Wacht, wie, Ingrid? De Scandinavische (gespeeld door Birgitte Hjort Sørensen, bekend van Borgen) komt ook uit de Warhol-kliek en flitst af en toe kort voorbij, bijvoorbeeld op het verjaardagsfeestje van Richie in de eerste aflevering. Ernst is een vriend van haar. Ze waren zelfs beiden bij de ontmoeting van Richie en Devon in de Factory, remember? Ooit was het viertal vrienden, kortom. Maar Ernst is de enige die we tot nu toe alleen in flashbacks zagen. Deze aflevering – in de tegenwoordige tijd – wijkt hij echter geen moment van Richies zijde. Verdacht.

Maar goed, Devon is dus bij Ingrid. “They could be rubbing their pussies together”, zegt Ernst met het slechtste Duitse accent dat ooit in een televisieserie is uitgezonden. Ernst is deze aflevering het slechte geweten van Richie: waarom heeft hij die receptioniste nooit gepaald? En dus stormt hij de vergadering uit om de daad bij het woord te voegen, maar op een rantsoen van drie dagen coke wordt dat natuurlijk niks. Dan haalt hij een nieuwe voorraad drugs uit de beha van Jamie en is het tijd om de zoektocht voort te zetten. Opeens herinnert hij zich de bat mitsva van het dochtertje van Zak. Uren later komt hij binnenstormen, uiteraard alleen om ruzie te zoeken. Voor de deur van een club komt hij Andy Warhol tegen, die ook nog maar even tegen de grond geslagen wordt (Serieus, zou iemand daarmee ooit weggekomen zijn?).

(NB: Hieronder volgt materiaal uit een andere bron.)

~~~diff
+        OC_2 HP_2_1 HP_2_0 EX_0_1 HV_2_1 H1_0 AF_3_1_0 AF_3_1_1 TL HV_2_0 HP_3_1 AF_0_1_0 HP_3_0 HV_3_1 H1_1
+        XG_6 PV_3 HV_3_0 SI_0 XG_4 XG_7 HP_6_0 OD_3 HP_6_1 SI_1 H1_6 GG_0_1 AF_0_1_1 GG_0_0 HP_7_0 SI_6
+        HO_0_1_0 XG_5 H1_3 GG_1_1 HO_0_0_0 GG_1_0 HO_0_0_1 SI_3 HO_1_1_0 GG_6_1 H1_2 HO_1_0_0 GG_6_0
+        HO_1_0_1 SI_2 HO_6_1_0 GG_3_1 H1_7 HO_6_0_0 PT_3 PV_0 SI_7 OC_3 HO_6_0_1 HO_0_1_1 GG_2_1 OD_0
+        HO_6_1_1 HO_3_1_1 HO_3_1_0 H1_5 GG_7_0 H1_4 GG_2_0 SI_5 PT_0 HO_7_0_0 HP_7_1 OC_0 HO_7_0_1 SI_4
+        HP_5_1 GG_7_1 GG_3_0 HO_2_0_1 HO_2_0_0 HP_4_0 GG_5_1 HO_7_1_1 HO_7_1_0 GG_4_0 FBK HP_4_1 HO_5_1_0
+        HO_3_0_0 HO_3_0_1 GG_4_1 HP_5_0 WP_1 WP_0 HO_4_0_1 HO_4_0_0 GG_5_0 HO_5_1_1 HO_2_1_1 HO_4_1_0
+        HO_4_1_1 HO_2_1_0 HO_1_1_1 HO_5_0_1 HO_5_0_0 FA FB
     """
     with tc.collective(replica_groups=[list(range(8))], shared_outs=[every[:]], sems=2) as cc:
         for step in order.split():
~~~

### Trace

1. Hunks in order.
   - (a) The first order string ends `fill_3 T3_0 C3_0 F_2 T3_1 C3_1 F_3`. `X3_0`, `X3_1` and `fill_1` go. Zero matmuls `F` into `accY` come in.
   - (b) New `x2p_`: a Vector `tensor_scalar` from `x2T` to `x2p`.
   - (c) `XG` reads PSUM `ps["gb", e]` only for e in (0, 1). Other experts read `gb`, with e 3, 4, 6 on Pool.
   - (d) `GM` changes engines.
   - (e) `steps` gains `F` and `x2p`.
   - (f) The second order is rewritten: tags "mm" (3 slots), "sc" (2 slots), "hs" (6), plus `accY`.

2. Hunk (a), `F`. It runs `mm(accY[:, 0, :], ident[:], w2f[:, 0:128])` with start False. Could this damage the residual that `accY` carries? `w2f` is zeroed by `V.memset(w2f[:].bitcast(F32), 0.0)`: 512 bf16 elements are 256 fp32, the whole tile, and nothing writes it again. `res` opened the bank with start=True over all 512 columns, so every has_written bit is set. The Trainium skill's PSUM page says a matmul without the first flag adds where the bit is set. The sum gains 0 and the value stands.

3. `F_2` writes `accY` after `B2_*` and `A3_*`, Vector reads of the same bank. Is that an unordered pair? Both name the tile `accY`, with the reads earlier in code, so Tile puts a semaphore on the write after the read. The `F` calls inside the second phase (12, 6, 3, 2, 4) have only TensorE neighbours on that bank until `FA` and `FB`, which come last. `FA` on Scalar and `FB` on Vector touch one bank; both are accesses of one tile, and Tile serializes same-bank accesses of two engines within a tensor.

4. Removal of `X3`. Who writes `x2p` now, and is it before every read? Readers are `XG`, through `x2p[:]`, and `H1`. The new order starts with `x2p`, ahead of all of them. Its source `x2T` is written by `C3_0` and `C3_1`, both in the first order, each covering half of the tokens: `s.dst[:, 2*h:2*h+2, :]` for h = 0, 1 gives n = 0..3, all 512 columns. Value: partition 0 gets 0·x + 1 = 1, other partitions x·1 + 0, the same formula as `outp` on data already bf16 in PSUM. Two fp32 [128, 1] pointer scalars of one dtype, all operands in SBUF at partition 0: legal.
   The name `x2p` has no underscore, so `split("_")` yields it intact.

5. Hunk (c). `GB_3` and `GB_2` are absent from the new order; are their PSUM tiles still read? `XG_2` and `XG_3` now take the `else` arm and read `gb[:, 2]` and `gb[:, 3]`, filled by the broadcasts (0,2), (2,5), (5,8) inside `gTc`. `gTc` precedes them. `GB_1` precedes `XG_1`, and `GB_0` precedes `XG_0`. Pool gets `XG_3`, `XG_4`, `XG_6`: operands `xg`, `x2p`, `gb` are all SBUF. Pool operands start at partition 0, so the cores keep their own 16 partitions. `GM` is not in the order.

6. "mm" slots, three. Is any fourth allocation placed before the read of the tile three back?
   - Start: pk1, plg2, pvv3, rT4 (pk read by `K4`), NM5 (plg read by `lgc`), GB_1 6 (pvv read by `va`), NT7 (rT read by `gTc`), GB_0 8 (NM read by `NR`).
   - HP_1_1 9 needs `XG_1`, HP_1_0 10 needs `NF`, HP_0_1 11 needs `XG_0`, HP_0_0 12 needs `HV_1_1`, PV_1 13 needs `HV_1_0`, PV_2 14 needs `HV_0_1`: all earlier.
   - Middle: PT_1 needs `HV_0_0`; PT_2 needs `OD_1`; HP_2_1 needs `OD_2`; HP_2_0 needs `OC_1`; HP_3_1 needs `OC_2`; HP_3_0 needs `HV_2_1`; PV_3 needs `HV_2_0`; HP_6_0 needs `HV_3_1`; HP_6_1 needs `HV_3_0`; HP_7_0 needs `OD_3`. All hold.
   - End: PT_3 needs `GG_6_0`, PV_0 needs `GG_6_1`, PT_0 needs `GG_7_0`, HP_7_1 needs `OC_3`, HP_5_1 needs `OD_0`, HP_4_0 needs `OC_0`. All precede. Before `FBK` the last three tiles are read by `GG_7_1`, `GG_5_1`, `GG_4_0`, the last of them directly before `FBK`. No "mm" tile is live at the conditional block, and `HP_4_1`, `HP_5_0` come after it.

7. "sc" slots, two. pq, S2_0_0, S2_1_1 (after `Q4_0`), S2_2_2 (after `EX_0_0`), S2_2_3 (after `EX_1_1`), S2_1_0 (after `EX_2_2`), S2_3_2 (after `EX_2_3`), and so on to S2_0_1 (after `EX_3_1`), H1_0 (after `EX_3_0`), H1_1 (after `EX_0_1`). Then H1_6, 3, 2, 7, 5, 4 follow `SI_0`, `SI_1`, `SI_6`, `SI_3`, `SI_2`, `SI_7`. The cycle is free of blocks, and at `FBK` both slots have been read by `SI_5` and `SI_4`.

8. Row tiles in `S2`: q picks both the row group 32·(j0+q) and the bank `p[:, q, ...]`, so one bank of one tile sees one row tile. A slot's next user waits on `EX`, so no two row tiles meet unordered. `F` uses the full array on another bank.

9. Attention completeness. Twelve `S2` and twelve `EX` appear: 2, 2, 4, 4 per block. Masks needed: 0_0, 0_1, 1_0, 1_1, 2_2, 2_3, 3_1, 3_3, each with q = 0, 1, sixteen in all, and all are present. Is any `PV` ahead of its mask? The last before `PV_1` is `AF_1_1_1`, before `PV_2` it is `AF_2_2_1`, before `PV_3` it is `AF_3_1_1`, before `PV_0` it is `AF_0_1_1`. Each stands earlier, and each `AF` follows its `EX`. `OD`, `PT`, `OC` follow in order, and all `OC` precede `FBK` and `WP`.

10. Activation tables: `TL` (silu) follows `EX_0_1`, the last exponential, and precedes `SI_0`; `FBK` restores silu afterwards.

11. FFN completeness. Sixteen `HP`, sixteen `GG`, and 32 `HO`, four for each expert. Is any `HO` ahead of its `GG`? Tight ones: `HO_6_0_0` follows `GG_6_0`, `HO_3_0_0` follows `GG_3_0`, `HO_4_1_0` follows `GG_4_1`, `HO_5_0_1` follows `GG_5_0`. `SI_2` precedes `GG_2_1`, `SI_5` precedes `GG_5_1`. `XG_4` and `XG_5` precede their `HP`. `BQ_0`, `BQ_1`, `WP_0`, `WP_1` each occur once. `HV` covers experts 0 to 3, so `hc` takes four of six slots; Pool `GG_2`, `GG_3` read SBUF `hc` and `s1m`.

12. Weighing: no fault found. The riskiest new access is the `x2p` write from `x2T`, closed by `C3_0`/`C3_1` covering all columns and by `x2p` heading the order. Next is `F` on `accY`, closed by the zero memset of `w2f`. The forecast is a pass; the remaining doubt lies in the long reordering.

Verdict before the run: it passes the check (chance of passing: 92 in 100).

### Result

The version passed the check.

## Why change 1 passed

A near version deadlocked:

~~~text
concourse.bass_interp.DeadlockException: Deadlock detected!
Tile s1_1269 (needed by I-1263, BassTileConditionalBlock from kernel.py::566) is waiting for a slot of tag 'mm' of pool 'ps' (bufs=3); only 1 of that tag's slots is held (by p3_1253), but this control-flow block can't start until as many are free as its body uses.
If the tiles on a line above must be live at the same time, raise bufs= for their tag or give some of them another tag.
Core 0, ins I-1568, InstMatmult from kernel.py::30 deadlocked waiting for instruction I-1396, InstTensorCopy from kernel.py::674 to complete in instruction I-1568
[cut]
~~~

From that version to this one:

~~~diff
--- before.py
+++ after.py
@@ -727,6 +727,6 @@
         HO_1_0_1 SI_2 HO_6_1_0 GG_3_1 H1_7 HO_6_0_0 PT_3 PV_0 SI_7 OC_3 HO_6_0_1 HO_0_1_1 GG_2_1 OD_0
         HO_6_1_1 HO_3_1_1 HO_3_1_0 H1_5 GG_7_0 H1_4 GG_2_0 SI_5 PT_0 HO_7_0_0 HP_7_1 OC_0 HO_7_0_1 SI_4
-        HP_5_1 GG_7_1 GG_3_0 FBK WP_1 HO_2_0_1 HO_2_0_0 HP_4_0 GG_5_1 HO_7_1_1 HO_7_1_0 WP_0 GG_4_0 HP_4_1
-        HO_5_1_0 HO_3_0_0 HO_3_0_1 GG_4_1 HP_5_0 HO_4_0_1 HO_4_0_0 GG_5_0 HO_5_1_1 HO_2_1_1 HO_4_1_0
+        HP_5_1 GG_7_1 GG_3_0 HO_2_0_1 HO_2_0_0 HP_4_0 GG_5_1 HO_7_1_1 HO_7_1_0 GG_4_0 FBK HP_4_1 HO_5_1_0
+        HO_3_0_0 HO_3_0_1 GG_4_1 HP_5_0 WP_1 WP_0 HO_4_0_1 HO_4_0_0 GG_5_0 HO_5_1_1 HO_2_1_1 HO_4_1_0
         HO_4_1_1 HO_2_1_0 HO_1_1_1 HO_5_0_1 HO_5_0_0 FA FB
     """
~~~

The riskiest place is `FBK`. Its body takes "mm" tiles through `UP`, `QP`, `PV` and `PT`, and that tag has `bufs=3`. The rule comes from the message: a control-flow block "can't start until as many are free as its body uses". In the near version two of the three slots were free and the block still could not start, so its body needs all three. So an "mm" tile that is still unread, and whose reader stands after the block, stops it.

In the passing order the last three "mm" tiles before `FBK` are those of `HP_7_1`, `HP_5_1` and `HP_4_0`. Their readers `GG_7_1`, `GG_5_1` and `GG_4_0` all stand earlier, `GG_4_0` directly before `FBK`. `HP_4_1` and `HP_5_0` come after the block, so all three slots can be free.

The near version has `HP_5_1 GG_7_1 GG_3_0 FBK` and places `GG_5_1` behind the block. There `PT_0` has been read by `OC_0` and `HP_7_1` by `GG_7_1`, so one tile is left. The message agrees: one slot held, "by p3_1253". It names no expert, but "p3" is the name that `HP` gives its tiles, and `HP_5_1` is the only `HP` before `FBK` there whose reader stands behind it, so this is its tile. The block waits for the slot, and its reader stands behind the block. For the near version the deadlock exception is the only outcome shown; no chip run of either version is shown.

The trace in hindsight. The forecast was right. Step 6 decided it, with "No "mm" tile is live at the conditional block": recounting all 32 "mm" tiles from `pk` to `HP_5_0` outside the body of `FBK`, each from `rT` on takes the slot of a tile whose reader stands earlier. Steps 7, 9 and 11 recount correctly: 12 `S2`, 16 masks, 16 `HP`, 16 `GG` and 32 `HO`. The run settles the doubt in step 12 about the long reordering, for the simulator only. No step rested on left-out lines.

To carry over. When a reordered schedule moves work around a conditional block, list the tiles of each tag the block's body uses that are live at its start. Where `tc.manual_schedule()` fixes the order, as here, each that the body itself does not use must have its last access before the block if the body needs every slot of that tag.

Overal duikt intussen Ernst op, die zich een bult lacht om de ellende van Richie. Een beetje ervaren kijker heeft het inmiddels wel door: Ernst is een denkbeeldige vriend. Ernst is namelijk om het leven gekomen in een auto-ongeluk en Richie was de dronken chauffeur. Dus dat is waarom Devon zich aan het eind van de aflevering rot schrikt als hij vertelt dat hij “met Ernst op stap was”. Ze neemt de kinderen deze keer mee en lijkt nu definitief weg.

Als het er niet zo dik bovenop had gelegen (hoeveel films zijn er wel niet gemaakt met een variant van dit plot), had het misschien wel gewerkt. Maar het blijft gewoon te vervelend om een hele aflevering lang naar Richie Finestra te kijken: een clichématige, doorgesnoven, getroebleerde hoofdpersoon die geen enkele sympathie opwekt. “Richie is een goede man”, herinnert Ingrid Devon. Maar dat wordt op geen enkele manier duidelijk in Vinyl, ook niet in de flashbacks. Gelukkig zijn er The Nasty Bits nog als komische noot, hoewel dat waarschijnlijk maar ten dele zo bedoeld is. Kip moest vorige week zijn gitarist lozen vindt alle potentiële vervangers die het label voorstelt ruk. Uiteindelijk duikt hij zelf maar een nieuwe op in een muziekwinkel. Ze jatten allebei een gitaar, het ijs is gebroken - ook dit verhaal is trouwens gebaseerd op Sex Pistols-historie, net als zowat de hele band tot dusver. En er is Andrea Zito, die American Century er ongetwijfeld weer bovenop gaat helpen, ergens in de toekomst. Maar of Vinyl zelf nog gered kan worden? Dat lijkt steeds onwaarschijnlijker.